Naughty Food?

Day 3475 in isolation. Oh wait no, that’s just how it feels. 

Scrolling my instagram whilst stuck on my sofa again I’m confronted by the obligatory sourdoughs and banana breads, and yes I am guilty of both. What I find more surprising is the sheer volume of health posts, the WW points for a ‘Fake away”, slimming world substitutions for a lasagne sauce. (I have a horror story where a woman told me to blend a WW mac and cheese instead of making béchamel but that is for another day.) People angry with themselves for not sticking to their diets. 

Slews of #healthyliving #summerready #backgardenbikini. Inspirational posts telling you put down the fork. If you know me you know I am not averse to a piece of cake, a giant steak or a jar of Chicken Butter so these kind of posts I know are not meant for me but sometimes I can’t help but feel attacked by these. I’ve never been one for a diet but I get the pressure to be “good”  all the time.

The phrase that grates the most “naughty food.” Why is it naughty? Did it draw a dick on your wall in crayon? Sleep with your sister? Kill the family hamster?

The simple truth. There is no naughty food only food you’ve been told to feel bad about eating. 

Example. I ate an entire bag of Giant Wotsits in the form of a cheese spread and Wotsit sandwiches and they were glorious. Don’t @ me. 

In these trying times staying healthy is important, maybe don’t eat an entire family size apple pie if it’s not something you’d usually do but it’s a scary world out there and if that’s going to make you feel a little better then so be it. I say this will full admission that I do have a family size pie downstairs and a carton of custard that I don’t see lasting to the weekend. 

You haven’t ruined yourself or your diet because you ate a piece of cake or that selection box that was left over from christmas. Food is a comfort and right now we can all use a little comfort.

Everyone is stuck inside and time out side is limited either by fear, or nosy neighbours twitching their net curtains to ensure you’re not leaving the house more than once day. Everything feels out of control so food is probably the easiest thing you can control but is beating yourself up about making and eating banana bread really worth it. You put yourself into it so you should be allowed to enjoy it 

This is probably the best time to try something you may not have usually have time for. Slow cooked tagines you can leave in the oven for the hours you’d usually be at work, with the fear your going to burn down the house gone. Bake bread if you’re lucky enough to have flour, invent anything and everything you can with the store cupboard staples. If you’re the lady I saw in Sainsbury’s with the 23 cans of condensed milk in her trolley, make millionaires shortbread for your entire street. Obviously whilst maintaining social distancing of course. 

Exercise videos are popping up everywhere be it videos or webcam classes to keep you active if you don’t want to or can not leave your house. Chefs are also popping up all over the gram to do cook alongs or recipe videos, some more luxurious than others I admit, but they are there sharing their skills and knowledge with the everyday people.
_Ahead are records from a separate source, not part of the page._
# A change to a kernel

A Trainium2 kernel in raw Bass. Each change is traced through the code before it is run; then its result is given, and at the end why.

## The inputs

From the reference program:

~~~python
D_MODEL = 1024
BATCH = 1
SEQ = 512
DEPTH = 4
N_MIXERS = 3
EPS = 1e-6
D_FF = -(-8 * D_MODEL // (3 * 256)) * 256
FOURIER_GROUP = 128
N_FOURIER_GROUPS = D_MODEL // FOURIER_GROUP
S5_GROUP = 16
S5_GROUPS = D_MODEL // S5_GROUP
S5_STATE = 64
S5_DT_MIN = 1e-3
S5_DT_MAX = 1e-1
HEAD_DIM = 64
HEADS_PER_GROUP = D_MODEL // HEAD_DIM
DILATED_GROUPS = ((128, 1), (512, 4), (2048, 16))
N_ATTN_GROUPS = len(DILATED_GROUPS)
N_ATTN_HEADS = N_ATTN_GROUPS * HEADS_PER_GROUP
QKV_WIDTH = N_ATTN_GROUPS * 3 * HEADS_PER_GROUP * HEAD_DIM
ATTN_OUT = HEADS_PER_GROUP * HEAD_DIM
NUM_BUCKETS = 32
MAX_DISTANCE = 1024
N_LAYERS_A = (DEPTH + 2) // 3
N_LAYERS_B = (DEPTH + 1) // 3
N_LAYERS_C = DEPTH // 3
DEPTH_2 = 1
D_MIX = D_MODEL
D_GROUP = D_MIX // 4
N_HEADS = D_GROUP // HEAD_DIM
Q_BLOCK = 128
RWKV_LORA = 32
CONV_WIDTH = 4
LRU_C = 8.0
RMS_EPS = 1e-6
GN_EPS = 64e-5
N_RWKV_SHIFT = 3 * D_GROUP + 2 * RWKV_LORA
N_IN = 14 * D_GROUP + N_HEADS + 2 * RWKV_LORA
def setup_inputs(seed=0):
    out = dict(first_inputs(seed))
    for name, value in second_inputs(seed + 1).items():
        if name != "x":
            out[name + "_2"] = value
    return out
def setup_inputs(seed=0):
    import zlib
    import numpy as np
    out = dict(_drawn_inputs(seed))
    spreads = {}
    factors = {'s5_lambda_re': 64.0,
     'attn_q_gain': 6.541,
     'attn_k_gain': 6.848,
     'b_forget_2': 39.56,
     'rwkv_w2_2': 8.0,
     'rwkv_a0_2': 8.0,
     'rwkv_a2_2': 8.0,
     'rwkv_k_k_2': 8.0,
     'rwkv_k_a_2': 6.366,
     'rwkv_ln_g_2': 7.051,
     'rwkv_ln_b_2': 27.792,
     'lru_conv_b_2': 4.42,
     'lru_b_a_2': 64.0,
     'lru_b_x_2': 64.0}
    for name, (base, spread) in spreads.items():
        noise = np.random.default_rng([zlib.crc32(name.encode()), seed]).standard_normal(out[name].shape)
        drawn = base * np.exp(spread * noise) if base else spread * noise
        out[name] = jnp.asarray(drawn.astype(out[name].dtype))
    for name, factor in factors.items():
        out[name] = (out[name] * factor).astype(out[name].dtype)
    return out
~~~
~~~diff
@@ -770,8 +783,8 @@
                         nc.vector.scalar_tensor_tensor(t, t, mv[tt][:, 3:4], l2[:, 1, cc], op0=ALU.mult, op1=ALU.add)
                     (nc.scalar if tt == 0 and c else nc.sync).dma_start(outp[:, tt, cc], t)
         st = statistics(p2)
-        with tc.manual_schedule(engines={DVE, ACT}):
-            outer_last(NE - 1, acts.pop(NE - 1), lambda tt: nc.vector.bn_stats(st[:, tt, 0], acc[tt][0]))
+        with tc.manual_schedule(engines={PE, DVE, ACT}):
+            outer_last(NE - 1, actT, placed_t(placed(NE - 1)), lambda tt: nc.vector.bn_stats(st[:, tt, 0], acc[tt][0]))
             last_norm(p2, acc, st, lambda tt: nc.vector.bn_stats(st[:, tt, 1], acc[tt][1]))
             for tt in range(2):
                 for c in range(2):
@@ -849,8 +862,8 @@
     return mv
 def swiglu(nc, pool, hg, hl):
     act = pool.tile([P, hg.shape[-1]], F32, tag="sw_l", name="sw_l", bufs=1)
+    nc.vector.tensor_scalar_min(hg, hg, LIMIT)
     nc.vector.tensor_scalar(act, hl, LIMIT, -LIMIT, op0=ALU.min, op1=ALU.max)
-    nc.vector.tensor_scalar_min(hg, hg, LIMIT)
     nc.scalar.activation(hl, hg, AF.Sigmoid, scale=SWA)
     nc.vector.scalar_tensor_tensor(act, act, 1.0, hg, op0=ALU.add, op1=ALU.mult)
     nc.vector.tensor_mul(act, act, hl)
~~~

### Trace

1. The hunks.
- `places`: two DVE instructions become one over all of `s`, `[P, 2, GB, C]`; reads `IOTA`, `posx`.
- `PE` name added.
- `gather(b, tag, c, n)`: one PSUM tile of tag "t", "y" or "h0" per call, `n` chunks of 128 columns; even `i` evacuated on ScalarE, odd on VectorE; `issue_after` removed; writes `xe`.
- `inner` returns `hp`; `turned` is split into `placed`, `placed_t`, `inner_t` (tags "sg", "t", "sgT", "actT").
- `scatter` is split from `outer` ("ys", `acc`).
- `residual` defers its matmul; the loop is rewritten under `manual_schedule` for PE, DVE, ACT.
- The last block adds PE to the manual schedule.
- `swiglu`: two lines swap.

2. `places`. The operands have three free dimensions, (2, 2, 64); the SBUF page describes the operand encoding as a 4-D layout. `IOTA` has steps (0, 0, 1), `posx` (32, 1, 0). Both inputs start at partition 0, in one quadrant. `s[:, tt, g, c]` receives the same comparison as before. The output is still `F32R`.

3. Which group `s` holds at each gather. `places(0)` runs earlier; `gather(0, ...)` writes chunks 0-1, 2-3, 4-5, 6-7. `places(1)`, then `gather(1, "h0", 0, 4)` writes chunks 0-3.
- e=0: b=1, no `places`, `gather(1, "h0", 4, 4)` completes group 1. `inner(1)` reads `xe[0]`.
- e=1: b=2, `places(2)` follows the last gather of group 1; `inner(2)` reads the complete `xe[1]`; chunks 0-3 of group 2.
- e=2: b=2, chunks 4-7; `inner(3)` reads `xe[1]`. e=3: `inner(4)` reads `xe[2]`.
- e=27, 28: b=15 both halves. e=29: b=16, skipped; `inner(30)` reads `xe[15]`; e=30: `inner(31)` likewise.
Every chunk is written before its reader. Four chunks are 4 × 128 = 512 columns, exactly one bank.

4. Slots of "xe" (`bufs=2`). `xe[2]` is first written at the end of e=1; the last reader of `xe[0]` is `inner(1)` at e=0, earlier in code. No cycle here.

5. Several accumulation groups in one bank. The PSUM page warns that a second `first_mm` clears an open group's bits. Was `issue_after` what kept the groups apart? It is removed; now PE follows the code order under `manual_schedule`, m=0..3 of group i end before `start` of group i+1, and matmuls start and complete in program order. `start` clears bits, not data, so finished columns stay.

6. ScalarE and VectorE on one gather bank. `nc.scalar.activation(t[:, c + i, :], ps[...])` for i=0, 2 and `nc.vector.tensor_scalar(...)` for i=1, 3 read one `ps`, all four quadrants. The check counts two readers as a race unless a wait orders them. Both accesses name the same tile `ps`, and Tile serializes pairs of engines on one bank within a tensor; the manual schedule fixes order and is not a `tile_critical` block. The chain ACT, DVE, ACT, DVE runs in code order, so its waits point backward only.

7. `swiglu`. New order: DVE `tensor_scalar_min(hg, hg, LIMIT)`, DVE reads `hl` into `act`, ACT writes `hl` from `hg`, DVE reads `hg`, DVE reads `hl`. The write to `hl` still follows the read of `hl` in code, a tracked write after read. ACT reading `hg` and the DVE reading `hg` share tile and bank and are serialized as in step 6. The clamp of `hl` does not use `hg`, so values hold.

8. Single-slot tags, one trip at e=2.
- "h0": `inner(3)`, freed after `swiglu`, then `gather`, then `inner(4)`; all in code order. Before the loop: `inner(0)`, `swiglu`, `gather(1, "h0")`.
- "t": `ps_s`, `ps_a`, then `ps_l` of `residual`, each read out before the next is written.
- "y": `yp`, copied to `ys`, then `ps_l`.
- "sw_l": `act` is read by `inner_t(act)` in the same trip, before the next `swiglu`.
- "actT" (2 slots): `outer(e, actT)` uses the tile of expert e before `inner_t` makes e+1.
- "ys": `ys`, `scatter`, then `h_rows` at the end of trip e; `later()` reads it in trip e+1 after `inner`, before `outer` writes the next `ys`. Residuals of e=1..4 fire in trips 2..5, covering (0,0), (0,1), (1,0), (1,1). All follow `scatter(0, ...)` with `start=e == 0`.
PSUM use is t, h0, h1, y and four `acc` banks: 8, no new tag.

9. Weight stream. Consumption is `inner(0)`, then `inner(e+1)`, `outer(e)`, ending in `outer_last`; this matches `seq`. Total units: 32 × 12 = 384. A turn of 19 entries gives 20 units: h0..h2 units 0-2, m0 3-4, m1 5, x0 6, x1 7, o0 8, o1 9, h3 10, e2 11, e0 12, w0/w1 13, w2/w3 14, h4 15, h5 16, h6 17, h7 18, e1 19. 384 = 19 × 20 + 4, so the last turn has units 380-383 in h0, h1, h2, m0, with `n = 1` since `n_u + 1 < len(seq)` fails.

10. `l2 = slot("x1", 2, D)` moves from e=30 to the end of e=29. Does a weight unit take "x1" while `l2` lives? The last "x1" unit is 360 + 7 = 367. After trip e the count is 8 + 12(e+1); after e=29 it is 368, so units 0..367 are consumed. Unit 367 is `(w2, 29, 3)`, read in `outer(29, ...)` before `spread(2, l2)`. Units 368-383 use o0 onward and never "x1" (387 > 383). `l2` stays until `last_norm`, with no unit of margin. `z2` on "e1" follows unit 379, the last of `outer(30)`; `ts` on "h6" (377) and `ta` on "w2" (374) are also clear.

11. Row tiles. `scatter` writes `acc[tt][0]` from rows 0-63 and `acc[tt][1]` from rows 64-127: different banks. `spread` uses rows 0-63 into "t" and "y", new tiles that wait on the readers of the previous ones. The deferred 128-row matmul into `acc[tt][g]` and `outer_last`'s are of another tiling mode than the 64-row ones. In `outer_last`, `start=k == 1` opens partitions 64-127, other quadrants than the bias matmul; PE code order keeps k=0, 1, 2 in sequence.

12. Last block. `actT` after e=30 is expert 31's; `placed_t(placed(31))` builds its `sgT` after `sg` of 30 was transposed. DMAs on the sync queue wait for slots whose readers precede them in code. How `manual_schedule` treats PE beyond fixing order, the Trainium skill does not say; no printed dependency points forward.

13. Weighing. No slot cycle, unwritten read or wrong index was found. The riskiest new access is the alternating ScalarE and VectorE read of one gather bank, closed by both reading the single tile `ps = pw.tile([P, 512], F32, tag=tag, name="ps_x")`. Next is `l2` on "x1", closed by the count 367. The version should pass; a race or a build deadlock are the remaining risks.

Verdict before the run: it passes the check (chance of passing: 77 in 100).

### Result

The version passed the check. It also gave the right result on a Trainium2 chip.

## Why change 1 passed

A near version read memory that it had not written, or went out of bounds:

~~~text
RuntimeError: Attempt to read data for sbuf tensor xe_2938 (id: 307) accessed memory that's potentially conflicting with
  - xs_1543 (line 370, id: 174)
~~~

Healthy and simple recipes such as a great pasta sauce (check out The Patricia’s for some great ones) to more complex recipes such as you’ll see Adam Handling and Luke Selby putting out there. 

When this is all over you’re going to see your friends and family and there is gonna be no better reason for a huge feast and no one is going to care about the calorie content of what you’ve made. 

Food is a joy and you shouldn’t be made to feel guilty for eating something you enjoy. So do yoga in your pants, follow a fitness guru on Youtube, join in with the cook along, learn a new skill.

We should be cherishing those we have and that includes yourself so give yourself a break and eat the fucking pie.